=== PROVIDED MATERIAL ===

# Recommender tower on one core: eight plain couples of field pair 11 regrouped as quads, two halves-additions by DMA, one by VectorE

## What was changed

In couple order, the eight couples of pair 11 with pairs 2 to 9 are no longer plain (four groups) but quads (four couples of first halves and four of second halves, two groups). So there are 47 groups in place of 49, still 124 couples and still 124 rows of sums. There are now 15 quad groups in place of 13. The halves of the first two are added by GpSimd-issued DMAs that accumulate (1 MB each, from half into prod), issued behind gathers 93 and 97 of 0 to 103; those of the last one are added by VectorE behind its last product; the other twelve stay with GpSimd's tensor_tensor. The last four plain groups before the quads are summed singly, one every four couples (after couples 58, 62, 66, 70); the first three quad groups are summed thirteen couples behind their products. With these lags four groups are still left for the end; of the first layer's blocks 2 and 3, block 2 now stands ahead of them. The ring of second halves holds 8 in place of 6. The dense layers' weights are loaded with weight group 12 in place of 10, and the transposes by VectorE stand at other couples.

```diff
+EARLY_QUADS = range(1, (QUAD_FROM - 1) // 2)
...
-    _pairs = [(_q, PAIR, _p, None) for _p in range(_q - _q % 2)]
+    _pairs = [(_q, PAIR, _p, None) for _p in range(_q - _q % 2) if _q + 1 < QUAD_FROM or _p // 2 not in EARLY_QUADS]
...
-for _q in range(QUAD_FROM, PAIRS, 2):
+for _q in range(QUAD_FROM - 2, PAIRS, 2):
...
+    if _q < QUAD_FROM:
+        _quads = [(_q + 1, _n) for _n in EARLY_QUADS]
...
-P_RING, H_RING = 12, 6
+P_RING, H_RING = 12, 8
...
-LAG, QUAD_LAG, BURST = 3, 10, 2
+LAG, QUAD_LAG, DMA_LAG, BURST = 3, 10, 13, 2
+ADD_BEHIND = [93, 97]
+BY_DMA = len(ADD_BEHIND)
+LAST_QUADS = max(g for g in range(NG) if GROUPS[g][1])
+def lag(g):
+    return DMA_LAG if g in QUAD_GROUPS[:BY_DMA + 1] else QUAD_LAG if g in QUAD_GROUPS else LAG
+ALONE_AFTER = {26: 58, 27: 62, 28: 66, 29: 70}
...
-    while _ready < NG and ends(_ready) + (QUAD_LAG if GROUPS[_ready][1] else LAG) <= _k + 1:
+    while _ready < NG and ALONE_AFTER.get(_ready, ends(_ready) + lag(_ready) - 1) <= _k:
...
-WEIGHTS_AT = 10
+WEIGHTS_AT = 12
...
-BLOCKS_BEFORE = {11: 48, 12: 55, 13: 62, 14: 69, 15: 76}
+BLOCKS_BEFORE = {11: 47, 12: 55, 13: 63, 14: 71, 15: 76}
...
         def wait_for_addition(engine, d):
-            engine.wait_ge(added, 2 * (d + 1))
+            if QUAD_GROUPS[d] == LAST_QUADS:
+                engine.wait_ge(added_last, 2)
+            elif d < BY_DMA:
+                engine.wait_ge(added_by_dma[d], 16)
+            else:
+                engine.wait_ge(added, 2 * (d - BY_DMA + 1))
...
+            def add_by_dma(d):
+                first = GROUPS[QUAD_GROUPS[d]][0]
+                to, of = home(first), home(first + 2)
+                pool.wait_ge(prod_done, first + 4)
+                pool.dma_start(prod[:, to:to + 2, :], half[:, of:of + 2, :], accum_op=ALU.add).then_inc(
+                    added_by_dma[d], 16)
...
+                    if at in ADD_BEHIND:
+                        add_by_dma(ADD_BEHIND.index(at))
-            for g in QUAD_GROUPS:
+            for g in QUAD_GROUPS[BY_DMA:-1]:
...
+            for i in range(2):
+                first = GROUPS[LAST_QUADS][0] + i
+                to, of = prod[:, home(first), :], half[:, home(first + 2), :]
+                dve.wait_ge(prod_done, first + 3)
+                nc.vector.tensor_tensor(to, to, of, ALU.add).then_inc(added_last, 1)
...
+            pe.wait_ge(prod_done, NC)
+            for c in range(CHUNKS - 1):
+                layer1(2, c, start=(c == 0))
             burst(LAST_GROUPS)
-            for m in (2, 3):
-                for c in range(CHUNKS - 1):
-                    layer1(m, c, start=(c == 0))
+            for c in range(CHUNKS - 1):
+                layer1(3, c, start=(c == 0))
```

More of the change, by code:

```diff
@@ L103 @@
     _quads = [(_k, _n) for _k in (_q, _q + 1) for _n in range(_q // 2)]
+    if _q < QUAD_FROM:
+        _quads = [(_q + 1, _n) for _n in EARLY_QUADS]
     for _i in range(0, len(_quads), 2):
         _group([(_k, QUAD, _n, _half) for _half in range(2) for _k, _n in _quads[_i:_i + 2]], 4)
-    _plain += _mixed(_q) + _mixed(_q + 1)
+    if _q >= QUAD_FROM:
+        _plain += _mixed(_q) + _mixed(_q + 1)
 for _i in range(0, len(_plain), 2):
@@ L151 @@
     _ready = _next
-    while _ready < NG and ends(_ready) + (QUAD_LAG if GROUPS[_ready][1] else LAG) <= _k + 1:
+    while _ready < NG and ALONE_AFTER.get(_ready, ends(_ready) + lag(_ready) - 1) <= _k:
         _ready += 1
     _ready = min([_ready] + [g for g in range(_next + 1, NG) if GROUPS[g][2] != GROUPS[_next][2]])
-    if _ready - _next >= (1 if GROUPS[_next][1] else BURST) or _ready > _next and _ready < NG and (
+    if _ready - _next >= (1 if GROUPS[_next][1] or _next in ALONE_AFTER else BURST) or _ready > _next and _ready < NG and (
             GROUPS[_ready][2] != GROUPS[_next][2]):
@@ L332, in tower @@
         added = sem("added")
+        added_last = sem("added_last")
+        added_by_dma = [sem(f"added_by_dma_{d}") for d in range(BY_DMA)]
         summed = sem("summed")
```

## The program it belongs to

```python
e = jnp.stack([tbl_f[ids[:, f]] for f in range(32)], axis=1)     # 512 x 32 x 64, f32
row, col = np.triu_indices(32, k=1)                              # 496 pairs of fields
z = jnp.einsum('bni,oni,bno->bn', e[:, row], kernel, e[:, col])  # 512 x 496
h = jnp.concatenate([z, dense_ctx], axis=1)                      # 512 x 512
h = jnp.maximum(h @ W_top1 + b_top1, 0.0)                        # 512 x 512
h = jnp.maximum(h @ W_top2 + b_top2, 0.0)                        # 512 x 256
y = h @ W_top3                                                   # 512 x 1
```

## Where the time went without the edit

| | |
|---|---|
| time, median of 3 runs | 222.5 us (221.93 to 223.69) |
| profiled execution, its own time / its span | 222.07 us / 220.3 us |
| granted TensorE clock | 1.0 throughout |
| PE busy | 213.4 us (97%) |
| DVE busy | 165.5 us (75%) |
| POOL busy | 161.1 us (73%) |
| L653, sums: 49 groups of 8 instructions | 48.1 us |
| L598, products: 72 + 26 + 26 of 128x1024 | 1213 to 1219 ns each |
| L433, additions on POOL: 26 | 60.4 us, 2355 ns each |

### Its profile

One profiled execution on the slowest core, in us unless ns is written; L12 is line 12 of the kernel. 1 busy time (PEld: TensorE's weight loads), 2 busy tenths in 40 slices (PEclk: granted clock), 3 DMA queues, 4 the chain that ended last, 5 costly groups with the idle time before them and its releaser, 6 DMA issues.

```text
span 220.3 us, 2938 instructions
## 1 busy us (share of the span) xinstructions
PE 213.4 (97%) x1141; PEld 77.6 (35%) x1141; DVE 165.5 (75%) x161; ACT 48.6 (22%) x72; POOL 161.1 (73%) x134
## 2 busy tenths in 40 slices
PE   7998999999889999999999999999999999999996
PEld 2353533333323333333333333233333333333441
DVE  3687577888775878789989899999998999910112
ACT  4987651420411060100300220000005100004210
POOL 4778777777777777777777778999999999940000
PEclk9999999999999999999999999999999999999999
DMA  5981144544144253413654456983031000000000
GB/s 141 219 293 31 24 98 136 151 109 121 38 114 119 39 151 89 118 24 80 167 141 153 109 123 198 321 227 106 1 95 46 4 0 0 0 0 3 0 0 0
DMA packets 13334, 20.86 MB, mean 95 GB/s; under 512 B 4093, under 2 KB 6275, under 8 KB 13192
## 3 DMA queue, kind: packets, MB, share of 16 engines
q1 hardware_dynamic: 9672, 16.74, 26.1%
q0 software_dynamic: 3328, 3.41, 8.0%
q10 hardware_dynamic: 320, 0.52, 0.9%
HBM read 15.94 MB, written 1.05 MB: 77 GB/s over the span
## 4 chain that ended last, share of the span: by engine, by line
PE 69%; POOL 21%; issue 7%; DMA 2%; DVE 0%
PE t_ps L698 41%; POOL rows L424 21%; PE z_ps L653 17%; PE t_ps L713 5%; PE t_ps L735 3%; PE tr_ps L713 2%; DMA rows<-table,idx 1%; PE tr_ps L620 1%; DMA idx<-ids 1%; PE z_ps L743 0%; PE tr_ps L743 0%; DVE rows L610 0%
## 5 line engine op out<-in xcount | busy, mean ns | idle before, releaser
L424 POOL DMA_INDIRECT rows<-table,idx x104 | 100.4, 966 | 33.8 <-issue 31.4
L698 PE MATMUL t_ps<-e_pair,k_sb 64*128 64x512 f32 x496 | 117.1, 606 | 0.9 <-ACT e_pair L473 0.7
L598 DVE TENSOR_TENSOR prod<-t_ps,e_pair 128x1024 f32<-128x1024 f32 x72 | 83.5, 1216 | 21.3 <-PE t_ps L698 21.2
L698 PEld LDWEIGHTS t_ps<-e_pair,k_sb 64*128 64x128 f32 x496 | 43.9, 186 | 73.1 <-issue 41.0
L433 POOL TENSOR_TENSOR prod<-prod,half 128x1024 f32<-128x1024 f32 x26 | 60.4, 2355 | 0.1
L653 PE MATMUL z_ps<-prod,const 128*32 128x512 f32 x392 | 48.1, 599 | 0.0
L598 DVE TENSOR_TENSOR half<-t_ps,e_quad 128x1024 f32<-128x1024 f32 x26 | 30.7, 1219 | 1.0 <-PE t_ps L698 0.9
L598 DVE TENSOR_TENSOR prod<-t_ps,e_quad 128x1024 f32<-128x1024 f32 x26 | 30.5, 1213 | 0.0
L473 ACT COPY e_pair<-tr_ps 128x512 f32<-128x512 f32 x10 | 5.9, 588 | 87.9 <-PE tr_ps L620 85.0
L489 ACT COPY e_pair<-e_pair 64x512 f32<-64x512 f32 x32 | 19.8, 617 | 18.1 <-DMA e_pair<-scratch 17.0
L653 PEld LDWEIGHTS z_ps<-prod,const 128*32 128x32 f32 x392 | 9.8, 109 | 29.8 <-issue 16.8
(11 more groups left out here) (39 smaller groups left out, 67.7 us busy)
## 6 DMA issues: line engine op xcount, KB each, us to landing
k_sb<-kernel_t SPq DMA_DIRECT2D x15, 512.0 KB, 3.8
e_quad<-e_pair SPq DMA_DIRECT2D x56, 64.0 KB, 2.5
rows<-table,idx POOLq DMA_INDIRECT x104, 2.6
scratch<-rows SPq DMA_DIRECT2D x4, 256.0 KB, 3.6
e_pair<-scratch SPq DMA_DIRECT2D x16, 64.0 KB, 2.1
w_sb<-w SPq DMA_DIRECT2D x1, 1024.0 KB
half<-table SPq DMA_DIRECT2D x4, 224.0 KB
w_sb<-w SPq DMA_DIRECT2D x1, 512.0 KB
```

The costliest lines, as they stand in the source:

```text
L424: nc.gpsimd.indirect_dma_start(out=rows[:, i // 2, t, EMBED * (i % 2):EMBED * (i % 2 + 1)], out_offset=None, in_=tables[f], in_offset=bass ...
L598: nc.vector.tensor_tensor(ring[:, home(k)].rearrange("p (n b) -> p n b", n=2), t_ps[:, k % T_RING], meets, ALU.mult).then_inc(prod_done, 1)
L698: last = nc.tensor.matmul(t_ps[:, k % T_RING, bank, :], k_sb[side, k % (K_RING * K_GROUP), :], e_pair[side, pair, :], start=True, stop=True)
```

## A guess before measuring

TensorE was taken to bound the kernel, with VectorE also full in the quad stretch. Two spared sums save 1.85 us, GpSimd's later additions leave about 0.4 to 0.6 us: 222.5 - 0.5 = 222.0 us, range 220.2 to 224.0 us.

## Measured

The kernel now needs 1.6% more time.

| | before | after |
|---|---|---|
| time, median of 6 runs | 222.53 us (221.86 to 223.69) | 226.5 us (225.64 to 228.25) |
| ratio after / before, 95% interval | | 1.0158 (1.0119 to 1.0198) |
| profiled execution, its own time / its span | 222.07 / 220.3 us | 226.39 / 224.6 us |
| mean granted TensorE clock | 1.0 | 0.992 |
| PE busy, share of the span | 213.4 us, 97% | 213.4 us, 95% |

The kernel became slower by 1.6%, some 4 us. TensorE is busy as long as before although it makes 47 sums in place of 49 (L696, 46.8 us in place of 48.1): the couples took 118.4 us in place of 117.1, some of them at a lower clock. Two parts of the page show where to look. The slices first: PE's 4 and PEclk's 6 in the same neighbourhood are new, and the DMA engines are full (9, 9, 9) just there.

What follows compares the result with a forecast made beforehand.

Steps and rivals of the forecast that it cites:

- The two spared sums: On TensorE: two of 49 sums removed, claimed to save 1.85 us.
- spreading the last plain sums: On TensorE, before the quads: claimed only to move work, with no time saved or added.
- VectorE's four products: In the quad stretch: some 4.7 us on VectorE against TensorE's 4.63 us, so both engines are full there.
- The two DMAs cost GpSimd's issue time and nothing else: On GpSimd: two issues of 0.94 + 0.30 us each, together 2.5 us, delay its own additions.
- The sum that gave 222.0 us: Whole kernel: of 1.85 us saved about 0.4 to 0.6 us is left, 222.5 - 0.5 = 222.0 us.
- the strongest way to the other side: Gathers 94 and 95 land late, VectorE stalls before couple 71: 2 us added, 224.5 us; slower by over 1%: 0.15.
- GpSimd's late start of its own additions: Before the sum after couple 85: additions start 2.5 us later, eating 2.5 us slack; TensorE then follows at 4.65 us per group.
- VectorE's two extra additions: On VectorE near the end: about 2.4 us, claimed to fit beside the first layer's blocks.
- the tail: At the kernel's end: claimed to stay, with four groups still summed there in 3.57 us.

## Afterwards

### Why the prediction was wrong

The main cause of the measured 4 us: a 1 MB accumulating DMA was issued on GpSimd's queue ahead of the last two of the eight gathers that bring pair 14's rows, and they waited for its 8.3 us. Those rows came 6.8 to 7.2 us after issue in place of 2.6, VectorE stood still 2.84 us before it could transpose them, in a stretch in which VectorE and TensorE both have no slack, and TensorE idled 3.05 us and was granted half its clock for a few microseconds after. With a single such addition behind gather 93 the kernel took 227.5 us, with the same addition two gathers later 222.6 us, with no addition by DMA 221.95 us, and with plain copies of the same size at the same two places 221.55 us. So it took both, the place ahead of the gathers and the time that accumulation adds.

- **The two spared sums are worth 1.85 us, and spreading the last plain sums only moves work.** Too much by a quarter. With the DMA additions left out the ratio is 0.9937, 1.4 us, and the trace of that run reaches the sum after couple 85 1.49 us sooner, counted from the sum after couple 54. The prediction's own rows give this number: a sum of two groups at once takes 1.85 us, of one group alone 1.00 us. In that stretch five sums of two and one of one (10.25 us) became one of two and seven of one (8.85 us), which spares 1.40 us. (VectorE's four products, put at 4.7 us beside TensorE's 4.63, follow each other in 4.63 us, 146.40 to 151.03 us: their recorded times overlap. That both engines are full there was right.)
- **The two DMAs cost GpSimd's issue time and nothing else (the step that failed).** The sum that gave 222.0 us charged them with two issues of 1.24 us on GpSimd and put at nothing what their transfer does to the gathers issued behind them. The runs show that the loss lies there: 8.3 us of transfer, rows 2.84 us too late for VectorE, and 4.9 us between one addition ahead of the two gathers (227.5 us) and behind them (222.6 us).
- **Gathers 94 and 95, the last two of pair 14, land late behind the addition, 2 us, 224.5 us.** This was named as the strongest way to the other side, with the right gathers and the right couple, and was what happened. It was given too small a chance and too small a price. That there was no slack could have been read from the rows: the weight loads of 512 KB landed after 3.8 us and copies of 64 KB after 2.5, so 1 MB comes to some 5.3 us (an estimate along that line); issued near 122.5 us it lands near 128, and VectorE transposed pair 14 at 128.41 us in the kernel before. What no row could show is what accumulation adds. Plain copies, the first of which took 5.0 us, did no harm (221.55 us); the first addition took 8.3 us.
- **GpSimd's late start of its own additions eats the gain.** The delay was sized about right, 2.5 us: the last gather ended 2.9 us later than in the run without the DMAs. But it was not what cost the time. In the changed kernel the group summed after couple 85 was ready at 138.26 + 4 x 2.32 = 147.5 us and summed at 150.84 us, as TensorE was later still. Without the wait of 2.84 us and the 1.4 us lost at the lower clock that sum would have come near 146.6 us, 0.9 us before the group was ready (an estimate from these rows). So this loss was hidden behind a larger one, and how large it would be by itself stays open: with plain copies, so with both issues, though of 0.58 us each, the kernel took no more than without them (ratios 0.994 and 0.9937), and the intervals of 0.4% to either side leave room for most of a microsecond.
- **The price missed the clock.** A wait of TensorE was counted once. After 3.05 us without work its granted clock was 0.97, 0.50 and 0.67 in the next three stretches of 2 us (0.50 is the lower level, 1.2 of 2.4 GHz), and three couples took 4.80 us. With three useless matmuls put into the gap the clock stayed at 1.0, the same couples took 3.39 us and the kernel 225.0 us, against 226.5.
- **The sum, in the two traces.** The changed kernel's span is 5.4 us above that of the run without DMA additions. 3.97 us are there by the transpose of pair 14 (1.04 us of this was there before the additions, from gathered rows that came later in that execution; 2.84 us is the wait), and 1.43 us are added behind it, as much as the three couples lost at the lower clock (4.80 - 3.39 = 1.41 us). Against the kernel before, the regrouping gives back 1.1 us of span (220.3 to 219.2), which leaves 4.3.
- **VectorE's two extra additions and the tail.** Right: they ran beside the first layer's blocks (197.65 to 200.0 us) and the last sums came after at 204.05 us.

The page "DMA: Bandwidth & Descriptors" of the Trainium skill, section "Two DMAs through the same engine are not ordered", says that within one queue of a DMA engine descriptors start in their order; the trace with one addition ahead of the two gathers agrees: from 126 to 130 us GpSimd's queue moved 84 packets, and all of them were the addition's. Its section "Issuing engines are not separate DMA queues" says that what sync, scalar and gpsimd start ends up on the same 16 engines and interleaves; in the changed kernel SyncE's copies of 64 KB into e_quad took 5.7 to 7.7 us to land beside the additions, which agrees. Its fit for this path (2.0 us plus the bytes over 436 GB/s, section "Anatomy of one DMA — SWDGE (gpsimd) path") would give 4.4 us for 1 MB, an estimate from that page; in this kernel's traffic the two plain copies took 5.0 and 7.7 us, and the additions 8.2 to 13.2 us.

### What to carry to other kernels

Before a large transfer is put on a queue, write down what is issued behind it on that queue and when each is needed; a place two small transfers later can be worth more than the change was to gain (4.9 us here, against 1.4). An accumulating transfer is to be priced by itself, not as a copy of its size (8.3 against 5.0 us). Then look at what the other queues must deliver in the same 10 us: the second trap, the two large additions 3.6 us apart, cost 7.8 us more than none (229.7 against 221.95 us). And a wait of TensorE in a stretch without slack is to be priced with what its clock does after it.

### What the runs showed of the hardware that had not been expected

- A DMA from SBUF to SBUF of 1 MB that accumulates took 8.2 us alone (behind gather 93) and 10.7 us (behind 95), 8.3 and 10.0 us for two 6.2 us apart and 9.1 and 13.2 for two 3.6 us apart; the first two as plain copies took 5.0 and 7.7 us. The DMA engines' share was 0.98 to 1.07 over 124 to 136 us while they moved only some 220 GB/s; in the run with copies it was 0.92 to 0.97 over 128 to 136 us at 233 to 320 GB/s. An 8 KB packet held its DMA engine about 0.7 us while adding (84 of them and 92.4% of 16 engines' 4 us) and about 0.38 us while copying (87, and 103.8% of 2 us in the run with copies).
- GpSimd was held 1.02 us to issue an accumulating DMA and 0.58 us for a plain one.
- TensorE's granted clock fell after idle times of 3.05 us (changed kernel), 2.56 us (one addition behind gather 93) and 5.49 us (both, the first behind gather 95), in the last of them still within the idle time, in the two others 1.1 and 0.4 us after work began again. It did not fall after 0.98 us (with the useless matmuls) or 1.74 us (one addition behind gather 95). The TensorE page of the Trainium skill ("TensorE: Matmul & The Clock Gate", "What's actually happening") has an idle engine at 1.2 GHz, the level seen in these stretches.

===

▶ EXERCISE
Going through the listing above, copy out every line that has the string "nothing".

▶ TASK SOLUTION
- The two DMAs cost GpSimd's issue time and nothing else: On GpSimd: two issues of 0.94 + 0.30 us each, together 2.5 us, delay its own additions.
- **The two DMAs cost GpSimd's issue time and nothing else (the step that failed).** The sum that gave 222.0 us charged them with two issues of 1.24 us on GpSimd and put at nothing what their transfer does to the gathers issued behind them. The runs show that the loss lies there: 8.3 us of transfer, rows 2.84 us too late for VectorE, and 4.9 us between one addition ahead of the two gathers (227.5 us) and behind them (222.6 us).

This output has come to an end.